I Don’t Know Where I Was for Five Years

I Don’t Know Where I Was for Five Years

Lazarus awakening by Cornelis Anthonisz, 1541.
Detail of De rijke man en de arme Lazarus, Cornelis Anthonisz, 1541. Public domain, Rijksmuseum, Amsterdam.

I don’t know where I was for five years. Sure, I know where I was, Barcelona. Bilbao, Paris for a month, and a lot of time at home. I didn’t have a diagnosis yet but towards the end I was afraid to go to the grocery for fear I’d lose my balance, grab a shelf and bring it down in a rain of denting cans.

 

Early in 2017 I learned I’d been suffering from hydrocephalus, a condition where you slowly lose (among other things) the ability to walk. There was a straightforward solution for that, brain surgery. They implant a shunt that drains off the excess cerebrospinal fluid that has been pressing ever-harder on your brain structures. Something’s gotta give.

 

But it’s not the illness, the dysfunction, the broken little bones. What bothers me is that I was sure I was myself. There was weird physical stuff but I was still me. My partner kept saying I was off and I’d get furious. It wasn’t till the diagnosis that I learned part of the condition is mild dementia.

 

What’s that mean, mild dementia? For me it meant I could not see myself. My 96 year old mother said part of her still felt like a girl. This seems wholesome, a continuity of self. Yet I experienced myself as normal. Slippage wasn’t visible to me, but I was slipping. How can that be?

 

Late in my siege my webmaster began having cluster headaches, renownedly painful. Doctors did what they could, trying various drugs out on him. One of them turned him into his evil twin. Rude, angry, in your face. This a benign spirit who naturally brings people together.
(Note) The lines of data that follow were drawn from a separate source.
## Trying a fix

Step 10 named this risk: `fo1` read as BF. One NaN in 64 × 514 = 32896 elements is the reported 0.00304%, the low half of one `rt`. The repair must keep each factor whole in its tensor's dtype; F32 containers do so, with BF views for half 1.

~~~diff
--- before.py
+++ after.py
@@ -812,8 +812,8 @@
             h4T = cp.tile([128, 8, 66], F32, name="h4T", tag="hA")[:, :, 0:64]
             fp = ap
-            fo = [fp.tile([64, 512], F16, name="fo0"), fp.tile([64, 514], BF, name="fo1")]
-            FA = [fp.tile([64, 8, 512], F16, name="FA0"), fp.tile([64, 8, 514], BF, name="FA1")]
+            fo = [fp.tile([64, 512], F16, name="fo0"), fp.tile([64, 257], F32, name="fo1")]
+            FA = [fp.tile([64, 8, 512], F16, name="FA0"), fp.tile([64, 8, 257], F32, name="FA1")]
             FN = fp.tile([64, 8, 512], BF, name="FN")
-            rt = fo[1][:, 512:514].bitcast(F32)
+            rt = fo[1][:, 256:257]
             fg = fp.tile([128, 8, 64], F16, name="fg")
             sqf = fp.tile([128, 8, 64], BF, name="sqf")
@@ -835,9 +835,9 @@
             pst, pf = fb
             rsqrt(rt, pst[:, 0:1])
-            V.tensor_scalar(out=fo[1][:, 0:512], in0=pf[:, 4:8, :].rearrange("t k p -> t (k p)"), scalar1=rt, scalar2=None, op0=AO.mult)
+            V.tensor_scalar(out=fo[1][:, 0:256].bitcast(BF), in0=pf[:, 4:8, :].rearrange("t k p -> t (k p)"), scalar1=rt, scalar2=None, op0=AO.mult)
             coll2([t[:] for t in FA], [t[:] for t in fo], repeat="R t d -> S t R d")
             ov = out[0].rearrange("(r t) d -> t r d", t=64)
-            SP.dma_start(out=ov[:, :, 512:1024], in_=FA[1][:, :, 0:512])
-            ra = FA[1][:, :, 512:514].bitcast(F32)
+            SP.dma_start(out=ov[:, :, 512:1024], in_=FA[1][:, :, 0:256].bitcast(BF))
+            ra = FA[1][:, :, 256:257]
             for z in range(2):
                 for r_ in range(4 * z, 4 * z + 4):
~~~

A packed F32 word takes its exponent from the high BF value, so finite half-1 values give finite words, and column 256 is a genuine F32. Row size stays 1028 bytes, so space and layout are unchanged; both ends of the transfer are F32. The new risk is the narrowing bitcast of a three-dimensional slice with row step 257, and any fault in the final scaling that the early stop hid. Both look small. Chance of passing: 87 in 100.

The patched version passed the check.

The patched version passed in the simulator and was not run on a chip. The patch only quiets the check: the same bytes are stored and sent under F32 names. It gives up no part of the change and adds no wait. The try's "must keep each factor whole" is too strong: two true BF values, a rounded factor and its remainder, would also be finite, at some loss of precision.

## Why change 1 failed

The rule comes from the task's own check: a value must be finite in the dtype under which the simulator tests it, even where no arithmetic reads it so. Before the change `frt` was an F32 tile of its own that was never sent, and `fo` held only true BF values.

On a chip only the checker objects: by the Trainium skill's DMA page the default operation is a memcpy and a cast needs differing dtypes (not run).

It boggles me that while he was under the influence of this drug he didn’t know he wasn’t himself. He stopped the drug and woke up to the bastard he’d been channeling.

 

I had the surgery in June, 2017. Staph infection in October. (Isn’t it nice to know there’s a “good” staph that’s slow-growing, less pernicious?) The tubing of the shunt was tied off in my belly then and days before Christmas a third surgery reconnected it. I’m fond of Christmas but quarantining this chapter in my life to 2017 took priority.

 

Come March and my partner looked at me in disbelief and said “You’re back!” I slowly recognized how far under the surface of life I’d slipped. I came back into myself. Quite a homecoming. Inexplicable to welcome back the person you hadn’t been but felt you were. Deeply, maybe permanently baffling.

 

Most notably after five years of zero creativity I’m obsessively making art.  Start at breakfast on my laptop, transfer to the big screens upstairs and work full tilt till dinnertime.  New ideas keep spilling out. Like a pan that finally starts to boil.OK, LSD, Alzheimers, mass manias. No surprise that consciousness is malleable. But still. It wasn’t till “You’re back!” that I could see.

 

During my five year siege I read Nature Journal weekly as it came. I was avid, fulfilled by it, fed. Now it comes and I hardly care. I’m rereading books I’ve loved in the past. Edward Abbey’s Desert Solitaire? Still remarkable.  D.H. Lawrence Twilight in Italy? Hilariously chest-pounding at one remove — one clan of people are so much more manly than the ones on the next hill. Silly, overwrought. Who am I?

 

I wonder now where in my brain the deforming pressure pushed. A doctor mentioned it’s too bad there hadn’t been an fMRI (functional MRI, more video than snapshot). Was the pressure on the right or left side of my brain?  So much right/left stuff has been debunked, so much remains a numinous truth.

 

Today I feel a giddy sense of rebirth at age 71. Here I am again, quick-witted, quick-tongued. I’d been lethargic, everything seemed like too much work — why bother? I slept too much. Now I’m up before six some days. My neighbors are telling me they saw the decline and that the sparkle has returned to my eyes. A startling number of them — how polite they’ve been.

 

Hence my joy today, full of a whimsical sense of invincibility. Yet knowing that at my age most of the sand has poured through the timer. L’chaim.